= Beginning of Section =

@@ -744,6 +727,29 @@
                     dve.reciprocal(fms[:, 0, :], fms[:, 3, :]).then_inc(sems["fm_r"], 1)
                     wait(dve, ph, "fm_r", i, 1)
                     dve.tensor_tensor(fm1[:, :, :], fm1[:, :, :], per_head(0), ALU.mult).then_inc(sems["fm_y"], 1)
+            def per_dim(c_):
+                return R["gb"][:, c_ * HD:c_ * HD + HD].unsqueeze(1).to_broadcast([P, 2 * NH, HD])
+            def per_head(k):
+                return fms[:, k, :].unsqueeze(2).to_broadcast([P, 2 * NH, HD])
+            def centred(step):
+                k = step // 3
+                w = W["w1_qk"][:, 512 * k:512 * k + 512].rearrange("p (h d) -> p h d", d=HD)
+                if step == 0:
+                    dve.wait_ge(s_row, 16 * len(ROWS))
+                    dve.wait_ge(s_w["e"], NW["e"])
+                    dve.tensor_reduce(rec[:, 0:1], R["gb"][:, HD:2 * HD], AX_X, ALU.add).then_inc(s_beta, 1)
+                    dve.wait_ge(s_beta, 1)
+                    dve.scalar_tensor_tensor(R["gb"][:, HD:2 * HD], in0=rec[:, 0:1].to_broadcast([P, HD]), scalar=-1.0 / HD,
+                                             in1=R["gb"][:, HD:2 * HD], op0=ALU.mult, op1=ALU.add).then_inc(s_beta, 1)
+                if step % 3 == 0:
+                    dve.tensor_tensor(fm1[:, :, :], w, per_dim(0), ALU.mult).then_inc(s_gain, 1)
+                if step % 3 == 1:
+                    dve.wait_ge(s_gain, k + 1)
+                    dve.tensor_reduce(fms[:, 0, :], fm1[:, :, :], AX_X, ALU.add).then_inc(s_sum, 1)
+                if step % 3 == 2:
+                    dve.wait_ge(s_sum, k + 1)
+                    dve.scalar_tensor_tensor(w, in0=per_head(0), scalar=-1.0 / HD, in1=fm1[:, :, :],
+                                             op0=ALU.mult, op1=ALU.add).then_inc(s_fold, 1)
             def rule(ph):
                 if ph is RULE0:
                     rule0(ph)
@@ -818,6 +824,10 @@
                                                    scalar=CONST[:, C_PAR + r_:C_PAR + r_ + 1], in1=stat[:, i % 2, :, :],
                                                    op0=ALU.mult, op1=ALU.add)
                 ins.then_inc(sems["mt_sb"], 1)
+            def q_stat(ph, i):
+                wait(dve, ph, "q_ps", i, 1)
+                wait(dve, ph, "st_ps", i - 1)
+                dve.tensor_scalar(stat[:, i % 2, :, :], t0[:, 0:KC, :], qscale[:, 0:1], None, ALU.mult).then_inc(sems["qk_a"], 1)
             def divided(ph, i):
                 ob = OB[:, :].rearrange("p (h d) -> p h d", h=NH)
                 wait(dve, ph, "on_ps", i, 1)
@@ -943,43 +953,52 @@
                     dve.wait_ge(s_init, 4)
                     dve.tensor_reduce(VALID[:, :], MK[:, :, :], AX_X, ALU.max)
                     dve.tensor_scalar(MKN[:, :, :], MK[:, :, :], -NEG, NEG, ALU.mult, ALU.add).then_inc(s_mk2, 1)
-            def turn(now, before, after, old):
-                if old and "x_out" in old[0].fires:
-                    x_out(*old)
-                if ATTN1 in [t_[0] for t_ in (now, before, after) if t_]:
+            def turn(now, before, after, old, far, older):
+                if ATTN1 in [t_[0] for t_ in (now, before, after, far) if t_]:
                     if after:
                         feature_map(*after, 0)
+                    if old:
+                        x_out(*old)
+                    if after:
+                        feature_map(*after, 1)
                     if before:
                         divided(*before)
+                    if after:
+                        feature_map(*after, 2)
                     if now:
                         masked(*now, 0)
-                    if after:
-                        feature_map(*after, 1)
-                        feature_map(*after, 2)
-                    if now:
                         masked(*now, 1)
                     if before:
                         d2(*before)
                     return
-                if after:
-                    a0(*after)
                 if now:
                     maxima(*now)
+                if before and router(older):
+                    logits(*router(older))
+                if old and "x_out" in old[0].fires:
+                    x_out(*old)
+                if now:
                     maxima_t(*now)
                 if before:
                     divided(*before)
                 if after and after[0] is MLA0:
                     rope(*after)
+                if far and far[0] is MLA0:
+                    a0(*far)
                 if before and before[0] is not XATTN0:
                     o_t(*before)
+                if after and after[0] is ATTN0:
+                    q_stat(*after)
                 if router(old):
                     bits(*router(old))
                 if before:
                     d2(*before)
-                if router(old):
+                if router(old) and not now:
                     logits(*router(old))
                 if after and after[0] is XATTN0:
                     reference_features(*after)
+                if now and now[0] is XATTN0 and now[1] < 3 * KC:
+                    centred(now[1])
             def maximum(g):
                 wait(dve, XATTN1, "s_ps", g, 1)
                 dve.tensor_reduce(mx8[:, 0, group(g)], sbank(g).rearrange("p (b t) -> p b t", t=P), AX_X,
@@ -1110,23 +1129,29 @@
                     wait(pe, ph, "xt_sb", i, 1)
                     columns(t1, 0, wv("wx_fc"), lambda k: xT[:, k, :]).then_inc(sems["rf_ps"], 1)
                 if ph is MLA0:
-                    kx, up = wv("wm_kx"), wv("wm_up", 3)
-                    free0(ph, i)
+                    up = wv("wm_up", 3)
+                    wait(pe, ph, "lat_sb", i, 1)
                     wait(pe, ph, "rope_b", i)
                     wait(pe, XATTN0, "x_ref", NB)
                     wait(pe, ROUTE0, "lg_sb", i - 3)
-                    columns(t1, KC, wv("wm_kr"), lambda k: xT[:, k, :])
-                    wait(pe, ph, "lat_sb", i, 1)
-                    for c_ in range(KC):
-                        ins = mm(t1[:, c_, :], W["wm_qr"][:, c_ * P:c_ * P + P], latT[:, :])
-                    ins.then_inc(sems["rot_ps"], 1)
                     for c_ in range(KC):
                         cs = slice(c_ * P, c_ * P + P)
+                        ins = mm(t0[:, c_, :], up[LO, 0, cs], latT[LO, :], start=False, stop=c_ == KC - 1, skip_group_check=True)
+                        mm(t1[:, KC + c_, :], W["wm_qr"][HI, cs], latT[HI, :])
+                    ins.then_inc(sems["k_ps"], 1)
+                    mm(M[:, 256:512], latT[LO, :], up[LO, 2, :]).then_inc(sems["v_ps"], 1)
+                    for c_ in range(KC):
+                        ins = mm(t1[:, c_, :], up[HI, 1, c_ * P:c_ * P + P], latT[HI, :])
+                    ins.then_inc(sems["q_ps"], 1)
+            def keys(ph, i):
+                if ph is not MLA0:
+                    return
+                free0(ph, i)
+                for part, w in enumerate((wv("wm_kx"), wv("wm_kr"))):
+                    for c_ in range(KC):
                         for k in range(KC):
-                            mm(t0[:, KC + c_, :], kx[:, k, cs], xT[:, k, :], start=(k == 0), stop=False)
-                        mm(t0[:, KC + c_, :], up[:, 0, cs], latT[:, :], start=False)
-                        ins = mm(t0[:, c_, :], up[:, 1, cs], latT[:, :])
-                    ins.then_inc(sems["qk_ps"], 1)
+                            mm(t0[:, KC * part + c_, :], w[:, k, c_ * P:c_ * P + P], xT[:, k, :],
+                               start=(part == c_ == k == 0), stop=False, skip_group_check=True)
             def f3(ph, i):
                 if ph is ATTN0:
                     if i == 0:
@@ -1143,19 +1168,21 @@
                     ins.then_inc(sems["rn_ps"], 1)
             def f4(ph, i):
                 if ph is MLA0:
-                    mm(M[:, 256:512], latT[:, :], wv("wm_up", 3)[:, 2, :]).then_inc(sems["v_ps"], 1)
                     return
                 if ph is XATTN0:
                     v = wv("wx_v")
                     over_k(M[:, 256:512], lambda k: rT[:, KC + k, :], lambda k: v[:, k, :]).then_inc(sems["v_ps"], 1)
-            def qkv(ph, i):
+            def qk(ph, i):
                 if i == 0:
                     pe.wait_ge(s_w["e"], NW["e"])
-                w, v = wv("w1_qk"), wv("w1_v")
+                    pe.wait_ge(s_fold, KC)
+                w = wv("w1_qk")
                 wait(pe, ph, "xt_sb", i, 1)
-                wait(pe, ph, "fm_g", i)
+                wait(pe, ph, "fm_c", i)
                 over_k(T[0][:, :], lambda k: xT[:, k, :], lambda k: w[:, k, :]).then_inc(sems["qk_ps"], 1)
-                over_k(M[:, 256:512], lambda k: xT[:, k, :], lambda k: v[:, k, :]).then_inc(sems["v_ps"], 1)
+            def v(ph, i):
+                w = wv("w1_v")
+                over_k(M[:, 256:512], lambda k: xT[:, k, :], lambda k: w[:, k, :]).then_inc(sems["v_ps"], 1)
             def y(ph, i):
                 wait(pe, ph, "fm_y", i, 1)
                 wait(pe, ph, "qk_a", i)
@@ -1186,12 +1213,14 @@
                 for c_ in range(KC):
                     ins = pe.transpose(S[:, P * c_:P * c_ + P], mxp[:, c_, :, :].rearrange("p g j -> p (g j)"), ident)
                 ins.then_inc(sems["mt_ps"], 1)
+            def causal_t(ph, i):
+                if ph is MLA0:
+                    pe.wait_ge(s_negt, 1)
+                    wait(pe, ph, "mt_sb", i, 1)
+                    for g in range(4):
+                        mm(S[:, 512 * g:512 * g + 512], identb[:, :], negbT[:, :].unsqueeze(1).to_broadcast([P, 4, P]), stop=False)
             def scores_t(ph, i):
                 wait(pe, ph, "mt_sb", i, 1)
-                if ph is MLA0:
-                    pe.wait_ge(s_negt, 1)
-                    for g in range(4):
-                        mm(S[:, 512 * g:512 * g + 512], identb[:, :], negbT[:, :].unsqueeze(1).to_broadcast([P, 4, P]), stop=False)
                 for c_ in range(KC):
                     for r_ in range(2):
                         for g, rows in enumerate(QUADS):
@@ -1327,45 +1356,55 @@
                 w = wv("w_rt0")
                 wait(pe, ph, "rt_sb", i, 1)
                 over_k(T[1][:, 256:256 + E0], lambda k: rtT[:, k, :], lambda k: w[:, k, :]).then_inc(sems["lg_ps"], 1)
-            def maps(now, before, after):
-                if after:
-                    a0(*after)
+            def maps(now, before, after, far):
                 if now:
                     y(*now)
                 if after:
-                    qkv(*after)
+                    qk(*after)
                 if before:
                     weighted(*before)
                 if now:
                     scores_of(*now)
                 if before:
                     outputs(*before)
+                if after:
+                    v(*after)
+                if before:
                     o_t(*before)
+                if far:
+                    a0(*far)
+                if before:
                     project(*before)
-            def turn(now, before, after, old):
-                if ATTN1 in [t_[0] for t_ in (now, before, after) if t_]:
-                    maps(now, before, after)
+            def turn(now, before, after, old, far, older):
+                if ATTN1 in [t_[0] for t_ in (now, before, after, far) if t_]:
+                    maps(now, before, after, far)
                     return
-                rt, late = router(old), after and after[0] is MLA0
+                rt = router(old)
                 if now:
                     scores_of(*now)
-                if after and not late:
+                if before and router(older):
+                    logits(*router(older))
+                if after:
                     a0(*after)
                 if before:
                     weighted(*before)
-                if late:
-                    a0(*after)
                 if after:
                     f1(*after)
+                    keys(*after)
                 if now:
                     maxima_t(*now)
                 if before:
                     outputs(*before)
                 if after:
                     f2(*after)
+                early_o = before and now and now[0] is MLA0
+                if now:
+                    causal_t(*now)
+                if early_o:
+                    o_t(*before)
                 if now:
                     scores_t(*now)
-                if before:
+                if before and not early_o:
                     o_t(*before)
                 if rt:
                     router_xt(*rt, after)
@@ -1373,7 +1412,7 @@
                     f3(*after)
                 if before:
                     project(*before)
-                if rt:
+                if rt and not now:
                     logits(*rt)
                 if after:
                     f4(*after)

= End of Section =

→ WHAT THE TASK REQUIRES: From the entries above, give again exactly the lines running from the line with "op0=ALU.mult, op1=ALU.add).then_inc(s_beta, 1)" to the line with "dve.wait_ge(s_sum, k + 1)"; include both of those lines.

→ COMPLETED TASK:
+                                             in1=R["gb"][:, HD:2 * HD], op0=ALU.mult, op1=ALU.add).then_inc(s_beta, 1)
+                if step % 3 == 0:
+                    dve.tensor_tensor(fm1[:, :, :], w, per_dim(0), ALU.mult).then_inc(s_gain, 1)
+                if step % 3 == 1:
+                    dve.wait_ge(s_gain, k + 1)
+                    dve.tensor_reduce(fms[:, 0, :], fm1[:, :, :], AX_X, ALU.add).then_inc(s_sum, 1)
+                if step % 3 == 2:
+                    dve.wait_ge(s_sum, k + 1)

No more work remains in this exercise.